## Instructions to follow
Of all the lines below, return only those starting with the line holding "3272.0 / 1374.0 |" and going on through the line holding "prediction was wrong.**", exactly as written.

Records contained in a dataset

::::

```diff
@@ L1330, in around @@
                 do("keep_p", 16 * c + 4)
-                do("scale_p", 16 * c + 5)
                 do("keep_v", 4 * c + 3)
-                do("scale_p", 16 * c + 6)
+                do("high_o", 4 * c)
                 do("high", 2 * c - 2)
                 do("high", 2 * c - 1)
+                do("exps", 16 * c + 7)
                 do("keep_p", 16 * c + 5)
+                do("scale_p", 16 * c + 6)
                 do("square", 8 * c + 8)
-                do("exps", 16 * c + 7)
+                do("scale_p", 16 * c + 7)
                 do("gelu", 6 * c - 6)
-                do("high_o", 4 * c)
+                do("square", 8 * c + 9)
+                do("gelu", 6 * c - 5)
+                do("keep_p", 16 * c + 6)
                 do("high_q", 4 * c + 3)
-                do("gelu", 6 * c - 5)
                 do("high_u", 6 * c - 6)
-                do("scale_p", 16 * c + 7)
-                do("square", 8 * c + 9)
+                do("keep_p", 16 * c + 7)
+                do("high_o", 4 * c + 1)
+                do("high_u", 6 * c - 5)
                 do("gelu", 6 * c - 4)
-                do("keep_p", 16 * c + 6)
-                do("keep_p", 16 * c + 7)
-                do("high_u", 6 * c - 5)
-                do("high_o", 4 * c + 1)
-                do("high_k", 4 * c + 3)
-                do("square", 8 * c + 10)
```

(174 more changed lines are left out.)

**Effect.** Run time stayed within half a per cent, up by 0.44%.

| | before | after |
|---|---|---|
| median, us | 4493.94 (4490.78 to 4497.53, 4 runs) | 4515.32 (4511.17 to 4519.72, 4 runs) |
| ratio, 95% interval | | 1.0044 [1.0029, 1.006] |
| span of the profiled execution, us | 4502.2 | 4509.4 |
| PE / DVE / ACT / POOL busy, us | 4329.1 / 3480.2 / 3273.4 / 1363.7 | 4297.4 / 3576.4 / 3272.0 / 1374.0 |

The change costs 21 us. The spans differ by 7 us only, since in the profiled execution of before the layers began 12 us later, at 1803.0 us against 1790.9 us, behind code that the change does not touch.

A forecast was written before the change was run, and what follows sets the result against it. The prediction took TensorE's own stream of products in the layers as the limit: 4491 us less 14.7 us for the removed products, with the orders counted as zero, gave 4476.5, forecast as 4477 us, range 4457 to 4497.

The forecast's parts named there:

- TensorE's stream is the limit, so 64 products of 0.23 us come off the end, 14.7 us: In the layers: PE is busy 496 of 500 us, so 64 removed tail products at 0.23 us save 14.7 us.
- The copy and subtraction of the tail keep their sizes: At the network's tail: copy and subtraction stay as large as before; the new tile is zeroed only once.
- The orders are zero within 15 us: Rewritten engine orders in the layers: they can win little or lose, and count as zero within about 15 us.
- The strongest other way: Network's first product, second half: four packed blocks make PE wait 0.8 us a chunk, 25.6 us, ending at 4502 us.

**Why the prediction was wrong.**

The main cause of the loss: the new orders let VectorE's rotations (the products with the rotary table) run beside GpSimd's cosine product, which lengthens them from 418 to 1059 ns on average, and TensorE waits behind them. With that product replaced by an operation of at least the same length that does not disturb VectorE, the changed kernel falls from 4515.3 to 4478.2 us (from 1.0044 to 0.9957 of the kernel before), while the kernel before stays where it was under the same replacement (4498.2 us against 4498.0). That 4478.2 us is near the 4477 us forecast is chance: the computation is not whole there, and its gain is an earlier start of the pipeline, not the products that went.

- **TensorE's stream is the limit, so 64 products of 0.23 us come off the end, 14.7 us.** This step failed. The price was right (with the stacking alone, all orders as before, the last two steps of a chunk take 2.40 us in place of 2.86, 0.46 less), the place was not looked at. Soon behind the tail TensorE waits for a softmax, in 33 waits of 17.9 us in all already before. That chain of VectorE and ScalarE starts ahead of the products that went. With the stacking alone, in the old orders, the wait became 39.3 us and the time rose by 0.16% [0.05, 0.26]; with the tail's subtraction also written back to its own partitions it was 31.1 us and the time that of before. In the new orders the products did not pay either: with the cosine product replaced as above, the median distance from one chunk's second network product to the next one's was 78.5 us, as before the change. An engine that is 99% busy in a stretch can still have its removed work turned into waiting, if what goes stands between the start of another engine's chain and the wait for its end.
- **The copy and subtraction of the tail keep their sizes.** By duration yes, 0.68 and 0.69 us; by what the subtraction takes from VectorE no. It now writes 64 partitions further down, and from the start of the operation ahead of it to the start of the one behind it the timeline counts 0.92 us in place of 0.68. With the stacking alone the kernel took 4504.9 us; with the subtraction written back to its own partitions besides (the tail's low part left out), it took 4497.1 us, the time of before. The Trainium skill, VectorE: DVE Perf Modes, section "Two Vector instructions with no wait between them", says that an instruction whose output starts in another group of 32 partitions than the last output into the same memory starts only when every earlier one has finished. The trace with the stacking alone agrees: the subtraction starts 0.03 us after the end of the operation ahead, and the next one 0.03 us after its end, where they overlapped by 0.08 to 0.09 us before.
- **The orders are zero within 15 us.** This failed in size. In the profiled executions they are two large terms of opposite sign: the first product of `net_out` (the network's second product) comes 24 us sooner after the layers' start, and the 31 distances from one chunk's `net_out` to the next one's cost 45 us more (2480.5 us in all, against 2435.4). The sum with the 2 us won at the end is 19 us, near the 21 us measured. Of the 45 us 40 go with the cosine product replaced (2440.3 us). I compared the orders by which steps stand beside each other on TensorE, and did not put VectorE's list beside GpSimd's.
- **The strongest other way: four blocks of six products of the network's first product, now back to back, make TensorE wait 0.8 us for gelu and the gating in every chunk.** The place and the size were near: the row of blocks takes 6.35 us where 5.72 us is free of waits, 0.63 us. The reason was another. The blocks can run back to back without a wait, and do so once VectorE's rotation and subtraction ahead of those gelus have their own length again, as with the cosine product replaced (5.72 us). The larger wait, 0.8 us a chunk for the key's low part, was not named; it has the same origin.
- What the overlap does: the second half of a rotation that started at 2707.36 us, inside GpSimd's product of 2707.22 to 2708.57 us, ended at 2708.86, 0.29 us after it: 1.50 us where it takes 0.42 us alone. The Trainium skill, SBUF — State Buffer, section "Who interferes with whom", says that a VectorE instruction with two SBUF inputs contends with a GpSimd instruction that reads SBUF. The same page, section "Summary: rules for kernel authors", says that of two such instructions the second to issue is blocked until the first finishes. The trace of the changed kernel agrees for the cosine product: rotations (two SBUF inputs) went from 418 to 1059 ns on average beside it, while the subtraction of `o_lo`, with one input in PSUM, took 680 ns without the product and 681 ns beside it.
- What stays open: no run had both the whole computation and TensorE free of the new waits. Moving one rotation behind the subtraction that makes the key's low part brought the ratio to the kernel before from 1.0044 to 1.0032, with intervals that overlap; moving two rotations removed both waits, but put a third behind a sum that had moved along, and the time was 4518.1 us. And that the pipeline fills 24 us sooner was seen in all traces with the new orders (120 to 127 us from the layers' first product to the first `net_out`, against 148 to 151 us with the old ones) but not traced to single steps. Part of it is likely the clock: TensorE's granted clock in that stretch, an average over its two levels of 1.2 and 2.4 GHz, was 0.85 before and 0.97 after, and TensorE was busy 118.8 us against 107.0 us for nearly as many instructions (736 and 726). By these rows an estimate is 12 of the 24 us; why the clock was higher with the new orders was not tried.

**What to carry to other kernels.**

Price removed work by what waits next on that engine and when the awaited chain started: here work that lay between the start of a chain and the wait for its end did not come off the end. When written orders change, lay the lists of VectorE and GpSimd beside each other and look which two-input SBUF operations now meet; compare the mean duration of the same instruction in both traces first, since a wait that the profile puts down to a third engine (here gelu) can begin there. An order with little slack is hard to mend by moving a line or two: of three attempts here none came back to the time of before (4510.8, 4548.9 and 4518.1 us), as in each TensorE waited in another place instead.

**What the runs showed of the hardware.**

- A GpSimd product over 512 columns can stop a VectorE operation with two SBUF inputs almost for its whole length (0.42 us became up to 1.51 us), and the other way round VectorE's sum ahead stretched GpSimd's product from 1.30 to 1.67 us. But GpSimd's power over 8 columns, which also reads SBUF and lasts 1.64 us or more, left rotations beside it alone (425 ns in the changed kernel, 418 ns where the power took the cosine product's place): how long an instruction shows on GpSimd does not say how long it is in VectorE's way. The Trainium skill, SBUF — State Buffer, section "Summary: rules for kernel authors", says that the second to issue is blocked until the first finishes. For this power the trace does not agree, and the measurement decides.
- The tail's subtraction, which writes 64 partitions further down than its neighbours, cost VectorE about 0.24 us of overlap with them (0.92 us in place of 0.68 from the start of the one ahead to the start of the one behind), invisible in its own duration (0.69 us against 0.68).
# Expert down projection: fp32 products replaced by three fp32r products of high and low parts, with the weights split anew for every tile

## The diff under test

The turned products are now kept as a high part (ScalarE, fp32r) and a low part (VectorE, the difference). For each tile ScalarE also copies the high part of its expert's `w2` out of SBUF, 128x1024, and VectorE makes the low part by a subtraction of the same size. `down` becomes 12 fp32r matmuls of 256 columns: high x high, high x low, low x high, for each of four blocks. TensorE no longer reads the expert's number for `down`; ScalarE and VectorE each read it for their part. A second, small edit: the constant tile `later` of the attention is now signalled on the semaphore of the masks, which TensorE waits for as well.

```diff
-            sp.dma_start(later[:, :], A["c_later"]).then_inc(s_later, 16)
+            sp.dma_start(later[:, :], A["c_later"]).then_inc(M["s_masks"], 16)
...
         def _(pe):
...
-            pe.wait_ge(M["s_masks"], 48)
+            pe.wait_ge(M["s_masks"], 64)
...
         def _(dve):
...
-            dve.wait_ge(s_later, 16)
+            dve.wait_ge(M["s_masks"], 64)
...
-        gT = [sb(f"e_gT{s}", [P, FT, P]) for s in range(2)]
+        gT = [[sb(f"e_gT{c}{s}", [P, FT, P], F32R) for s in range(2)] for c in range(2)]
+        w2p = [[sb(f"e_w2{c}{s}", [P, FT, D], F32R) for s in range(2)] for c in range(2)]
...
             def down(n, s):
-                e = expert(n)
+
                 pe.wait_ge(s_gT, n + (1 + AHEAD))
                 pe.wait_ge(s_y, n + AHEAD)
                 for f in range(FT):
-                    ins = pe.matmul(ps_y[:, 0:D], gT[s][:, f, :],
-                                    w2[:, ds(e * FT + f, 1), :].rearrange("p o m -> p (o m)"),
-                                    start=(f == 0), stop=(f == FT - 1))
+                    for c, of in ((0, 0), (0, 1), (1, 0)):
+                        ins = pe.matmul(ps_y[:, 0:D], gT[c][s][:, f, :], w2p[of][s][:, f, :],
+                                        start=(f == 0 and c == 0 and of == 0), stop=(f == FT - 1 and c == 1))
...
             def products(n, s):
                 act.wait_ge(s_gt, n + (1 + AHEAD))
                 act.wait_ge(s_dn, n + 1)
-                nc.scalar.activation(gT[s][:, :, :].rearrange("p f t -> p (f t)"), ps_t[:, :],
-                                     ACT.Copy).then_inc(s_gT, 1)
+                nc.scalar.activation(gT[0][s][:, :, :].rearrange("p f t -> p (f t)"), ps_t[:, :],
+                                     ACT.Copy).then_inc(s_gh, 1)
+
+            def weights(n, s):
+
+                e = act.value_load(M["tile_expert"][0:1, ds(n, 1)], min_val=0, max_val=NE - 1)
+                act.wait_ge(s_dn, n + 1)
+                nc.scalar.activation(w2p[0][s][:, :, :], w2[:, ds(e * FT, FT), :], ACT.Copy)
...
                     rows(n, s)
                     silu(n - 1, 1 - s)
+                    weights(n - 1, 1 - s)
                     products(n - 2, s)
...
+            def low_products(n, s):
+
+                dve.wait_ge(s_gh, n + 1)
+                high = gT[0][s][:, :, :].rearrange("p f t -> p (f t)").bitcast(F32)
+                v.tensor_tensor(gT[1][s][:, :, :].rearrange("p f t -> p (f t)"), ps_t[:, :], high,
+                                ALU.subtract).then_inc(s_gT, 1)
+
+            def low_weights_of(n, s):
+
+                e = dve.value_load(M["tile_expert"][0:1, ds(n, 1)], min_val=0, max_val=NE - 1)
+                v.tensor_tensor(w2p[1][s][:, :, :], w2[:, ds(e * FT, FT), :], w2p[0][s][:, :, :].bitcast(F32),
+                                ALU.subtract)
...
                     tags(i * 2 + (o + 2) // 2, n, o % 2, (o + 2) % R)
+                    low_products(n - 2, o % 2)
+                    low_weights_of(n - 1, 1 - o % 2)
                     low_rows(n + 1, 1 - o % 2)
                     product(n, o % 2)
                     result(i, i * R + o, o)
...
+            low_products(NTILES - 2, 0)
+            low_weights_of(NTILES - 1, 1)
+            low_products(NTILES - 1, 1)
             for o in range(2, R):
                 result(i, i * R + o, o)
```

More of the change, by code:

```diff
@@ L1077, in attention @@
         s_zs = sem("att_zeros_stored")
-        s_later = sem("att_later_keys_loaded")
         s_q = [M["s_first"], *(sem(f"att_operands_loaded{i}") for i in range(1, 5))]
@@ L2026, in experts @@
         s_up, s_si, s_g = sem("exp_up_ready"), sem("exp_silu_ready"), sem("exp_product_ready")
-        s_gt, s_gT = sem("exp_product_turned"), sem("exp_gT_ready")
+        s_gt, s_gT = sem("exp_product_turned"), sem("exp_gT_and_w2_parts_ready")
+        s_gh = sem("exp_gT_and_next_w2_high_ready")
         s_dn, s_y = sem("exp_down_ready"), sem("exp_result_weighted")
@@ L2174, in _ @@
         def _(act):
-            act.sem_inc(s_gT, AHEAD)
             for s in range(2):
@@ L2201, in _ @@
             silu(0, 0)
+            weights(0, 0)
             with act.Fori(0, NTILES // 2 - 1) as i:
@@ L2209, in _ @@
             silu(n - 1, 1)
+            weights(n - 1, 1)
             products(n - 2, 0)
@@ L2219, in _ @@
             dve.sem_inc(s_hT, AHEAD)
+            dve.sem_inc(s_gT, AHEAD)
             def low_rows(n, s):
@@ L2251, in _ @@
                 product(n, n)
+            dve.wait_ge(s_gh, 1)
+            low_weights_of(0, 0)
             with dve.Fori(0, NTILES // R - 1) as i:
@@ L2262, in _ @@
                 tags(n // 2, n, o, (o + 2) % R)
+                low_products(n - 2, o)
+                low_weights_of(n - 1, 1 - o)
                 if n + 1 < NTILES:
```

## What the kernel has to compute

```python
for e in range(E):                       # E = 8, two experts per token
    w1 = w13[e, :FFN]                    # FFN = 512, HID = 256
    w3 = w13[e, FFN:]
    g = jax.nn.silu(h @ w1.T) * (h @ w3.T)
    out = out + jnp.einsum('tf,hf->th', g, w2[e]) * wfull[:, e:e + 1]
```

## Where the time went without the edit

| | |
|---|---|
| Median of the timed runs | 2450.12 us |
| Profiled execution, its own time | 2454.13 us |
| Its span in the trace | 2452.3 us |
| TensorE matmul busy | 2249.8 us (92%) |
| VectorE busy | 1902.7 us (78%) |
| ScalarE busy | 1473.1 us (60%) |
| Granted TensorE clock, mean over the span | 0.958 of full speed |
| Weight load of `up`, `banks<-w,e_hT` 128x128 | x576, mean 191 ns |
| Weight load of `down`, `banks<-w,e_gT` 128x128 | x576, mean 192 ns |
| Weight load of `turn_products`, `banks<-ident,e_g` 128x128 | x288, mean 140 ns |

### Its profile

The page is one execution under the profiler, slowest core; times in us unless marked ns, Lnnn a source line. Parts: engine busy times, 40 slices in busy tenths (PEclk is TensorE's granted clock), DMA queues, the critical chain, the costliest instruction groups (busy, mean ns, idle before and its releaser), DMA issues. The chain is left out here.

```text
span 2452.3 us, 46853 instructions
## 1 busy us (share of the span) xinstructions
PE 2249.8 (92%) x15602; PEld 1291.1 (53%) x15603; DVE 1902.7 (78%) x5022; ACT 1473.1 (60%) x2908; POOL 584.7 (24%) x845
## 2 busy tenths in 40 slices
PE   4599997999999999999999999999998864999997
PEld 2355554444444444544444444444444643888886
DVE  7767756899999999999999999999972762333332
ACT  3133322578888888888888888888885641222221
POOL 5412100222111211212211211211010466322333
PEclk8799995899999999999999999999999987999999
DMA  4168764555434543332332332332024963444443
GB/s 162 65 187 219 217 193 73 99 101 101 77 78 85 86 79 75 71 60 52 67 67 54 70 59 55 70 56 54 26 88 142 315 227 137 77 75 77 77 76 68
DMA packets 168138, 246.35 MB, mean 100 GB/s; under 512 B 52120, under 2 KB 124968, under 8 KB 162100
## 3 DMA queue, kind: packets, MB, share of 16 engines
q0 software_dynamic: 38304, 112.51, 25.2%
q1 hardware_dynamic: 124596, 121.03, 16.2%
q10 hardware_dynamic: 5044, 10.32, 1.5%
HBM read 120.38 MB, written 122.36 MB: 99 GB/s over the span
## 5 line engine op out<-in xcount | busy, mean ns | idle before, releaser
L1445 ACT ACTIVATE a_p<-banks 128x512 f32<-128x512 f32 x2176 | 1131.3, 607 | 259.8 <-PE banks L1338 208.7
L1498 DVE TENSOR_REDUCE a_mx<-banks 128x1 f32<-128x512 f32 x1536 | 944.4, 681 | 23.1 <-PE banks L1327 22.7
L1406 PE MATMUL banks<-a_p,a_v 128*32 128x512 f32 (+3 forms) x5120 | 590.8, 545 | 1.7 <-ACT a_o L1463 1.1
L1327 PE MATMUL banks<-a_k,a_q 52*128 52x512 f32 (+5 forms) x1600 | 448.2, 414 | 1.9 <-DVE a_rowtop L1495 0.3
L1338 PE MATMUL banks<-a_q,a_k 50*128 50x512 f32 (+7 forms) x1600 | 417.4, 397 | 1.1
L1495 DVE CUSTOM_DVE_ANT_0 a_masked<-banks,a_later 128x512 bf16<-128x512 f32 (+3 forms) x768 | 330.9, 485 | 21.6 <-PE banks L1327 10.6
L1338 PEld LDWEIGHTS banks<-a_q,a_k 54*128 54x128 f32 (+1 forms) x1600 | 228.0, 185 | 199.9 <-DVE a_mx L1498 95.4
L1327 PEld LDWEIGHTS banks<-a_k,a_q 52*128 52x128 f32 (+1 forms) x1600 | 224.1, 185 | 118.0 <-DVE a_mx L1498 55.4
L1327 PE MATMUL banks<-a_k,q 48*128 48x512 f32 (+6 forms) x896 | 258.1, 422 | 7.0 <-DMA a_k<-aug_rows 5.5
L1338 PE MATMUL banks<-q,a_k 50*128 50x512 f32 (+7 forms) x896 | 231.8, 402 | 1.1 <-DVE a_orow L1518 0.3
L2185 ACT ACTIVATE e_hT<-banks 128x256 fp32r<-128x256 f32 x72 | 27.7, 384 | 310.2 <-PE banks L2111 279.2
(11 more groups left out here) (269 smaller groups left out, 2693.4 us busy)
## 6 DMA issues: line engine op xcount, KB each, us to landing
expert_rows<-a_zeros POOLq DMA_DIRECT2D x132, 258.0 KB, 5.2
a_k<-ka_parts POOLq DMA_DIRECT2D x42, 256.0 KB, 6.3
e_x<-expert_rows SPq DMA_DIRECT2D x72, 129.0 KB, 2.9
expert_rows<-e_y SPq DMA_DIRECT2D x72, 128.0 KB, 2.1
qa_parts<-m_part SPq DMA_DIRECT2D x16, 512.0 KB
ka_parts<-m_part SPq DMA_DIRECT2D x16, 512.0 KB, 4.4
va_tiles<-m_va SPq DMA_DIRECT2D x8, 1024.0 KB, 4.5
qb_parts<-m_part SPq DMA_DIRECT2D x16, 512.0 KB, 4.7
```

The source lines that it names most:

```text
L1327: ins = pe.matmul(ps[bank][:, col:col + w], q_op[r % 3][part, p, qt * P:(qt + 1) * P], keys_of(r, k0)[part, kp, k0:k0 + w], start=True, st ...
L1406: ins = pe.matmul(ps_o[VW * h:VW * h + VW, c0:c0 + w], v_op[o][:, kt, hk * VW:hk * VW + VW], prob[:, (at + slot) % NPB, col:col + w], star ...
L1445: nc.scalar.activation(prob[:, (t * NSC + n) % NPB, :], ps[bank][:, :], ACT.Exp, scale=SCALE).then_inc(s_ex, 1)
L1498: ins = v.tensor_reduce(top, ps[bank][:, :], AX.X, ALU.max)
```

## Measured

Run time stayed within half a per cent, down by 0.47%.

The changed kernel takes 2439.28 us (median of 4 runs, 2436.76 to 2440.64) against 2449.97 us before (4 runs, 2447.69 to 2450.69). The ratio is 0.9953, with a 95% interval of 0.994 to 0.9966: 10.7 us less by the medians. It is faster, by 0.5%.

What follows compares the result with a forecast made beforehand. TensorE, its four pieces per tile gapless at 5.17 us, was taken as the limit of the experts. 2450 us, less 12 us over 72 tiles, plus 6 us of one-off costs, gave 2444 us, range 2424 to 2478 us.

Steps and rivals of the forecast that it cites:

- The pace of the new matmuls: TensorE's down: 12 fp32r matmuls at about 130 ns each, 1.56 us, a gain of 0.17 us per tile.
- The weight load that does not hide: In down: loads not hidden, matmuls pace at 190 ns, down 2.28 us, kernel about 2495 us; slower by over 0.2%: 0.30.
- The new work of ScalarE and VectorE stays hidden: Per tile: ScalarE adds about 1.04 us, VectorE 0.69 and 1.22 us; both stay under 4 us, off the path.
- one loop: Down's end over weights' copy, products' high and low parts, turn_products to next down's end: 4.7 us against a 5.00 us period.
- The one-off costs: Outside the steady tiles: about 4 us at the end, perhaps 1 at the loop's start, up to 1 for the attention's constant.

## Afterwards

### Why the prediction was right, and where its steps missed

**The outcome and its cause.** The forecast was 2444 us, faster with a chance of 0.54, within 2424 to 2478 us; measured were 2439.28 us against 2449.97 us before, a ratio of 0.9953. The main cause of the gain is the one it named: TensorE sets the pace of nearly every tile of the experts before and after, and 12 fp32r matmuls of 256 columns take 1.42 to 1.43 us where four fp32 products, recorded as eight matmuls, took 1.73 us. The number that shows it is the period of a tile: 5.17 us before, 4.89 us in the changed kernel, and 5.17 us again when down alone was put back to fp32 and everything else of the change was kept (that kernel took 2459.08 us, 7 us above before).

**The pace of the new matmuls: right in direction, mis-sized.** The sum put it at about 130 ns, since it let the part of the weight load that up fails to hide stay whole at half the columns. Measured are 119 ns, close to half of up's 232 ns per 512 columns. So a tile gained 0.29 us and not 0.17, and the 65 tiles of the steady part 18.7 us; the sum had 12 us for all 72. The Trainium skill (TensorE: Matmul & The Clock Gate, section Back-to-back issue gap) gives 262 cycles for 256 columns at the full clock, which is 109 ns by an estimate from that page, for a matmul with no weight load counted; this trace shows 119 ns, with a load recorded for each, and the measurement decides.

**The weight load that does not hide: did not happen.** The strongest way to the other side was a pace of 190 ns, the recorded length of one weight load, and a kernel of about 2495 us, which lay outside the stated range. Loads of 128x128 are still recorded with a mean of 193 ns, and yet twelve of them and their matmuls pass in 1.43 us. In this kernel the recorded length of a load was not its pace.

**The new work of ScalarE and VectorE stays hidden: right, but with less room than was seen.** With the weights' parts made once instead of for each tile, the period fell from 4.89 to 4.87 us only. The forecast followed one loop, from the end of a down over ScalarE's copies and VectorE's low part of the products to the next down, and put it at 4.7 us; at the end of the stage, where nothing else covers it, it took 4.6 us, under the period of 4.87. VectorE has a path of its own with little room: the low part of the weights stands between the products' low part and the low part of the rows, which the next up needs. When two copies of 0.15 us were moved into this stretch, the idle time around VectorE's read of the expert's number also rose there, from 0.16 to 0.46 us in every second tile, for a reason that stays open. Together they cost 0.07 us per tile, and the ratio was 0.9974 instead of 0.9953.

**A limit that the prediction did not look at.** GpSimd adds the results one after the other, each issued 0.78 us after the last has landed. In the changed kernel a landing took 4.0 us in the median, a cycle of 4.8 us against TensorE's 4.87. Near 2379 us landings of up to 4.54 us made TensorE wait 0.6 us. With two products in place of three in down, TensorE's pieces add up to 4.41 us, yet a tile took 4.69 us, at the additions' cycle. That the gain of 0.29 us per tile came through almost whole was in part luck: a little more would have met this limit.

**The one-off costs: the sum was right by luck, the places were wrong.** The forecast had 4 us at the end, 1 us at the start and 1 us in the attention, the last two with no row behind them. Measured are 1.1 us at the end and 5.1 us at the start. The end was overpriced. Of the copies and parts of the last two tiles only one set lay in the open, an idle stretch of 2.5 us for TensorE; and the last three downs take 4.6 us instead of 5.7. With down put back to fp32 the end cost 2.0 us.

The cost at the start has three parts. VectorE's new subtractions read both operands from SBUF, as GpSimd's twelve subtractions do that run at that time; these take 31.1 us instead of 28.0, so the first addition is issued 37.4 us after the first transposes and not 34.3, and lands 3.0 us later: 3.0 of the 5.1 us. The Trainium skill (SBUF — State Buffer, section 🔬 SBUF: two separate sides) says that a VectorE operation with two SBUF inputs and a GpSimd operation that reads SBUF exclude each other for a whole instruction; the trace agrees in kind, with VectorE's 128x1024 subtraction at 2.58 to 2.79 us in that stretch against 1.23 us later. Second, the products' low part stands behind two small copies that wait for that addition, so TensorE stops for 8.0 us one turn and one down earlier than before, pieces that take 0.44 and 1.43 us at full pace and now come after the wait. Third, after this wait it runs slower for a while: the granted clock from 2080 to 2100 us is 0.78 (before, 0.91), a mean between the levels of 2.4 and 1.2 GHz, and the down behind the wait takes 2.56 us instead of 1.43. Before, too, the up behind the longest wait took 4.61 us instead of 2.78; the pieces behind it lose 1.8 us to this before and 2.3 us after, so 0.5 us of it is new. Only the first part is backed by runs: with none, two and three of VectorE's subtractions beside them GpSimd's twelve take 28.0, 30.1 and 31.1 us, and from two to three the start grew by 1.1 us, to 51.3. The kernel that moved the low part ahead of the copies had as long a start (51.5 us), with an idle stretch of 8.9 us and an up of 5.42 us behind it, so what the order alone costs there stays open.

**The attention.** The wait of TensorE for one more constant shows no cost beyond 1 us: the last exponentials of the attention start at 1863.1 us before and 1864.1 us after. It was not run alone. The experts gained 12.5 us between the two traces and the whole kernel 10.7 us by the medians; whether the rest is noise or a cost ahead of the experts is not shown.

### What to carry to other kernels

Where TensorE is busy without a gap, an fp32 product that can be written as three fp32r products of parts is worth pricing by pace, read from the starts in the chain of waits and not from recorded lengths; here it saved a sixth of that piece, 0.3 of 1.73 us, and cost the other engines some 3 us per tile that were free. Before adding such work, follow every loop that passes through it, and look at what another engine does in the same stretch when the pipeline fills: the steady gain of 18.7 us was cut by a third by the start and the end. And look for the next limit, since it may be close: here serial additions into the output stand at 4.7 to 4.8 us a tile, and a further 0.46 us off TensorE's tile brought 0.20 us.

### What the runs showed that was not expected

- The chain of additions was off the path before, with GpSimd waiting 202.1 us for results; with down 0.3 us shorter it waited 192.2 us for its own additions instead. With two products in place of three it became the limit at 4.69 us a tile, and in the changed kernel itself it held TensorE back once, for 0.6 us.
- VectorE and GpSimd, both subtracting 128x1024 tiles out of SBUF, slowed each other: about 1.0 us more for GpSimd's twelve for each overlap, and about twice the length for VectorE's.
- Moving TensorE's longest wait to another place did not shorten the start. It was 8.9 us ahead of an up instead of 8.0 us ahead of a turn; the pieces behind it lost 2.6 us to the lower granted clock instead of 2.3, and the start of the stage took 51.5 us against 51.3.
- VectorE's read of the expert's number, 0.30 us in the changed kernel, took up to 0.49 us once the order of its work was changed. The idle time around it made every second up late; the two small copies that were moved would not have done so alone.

::::

## Result of this exercise
| PE / DVE / ACT / POOL busy, us | 4329.1 / 3480.2 / 3273.4 / 1363.7 | 4297.4 / 3576.4 / 3272.0 / 1374.0 |

The change costs 21 us. The spans differ by 7 us only, since in the profiled execution of before the layers began 12 us later, at 1803.0 us against 1790.9 us, behind code that the change does not touch.

A forecast was written before the change was run, and what follows sets the result against it. The prediction took TensorE's own stream of products in the layers as the limit: 4491 us less 14.7 us for the removed products, with the orders counted as zero, gave 4476.5, forecast as 4477 us, range 4457 to 4497.

The forecast's parts named there:

- TensorE's stream is the limit, so 64 products of 0.23 us come off the end, 14.7 us: In the layers: PE is busy 496 of 500 us, so 64 removed tail products at 0.23 us save 14.7 us.
- The copy and subtraction of the tail keep their sizes: At the network's tail: copy and subtraction stay as large as before; the new tile is zeroed only once.
- The orders are zero within 15 us: Rewritten engine orders in the layers: they can win little or lose, and count as zero within about 15 us.
- The strongest other way: Network's first product, second half: four packed blocks make PE wait 0.8 us a chunk, 25.6 us, ending at 4502 us.

**Why the prediction was wrong.**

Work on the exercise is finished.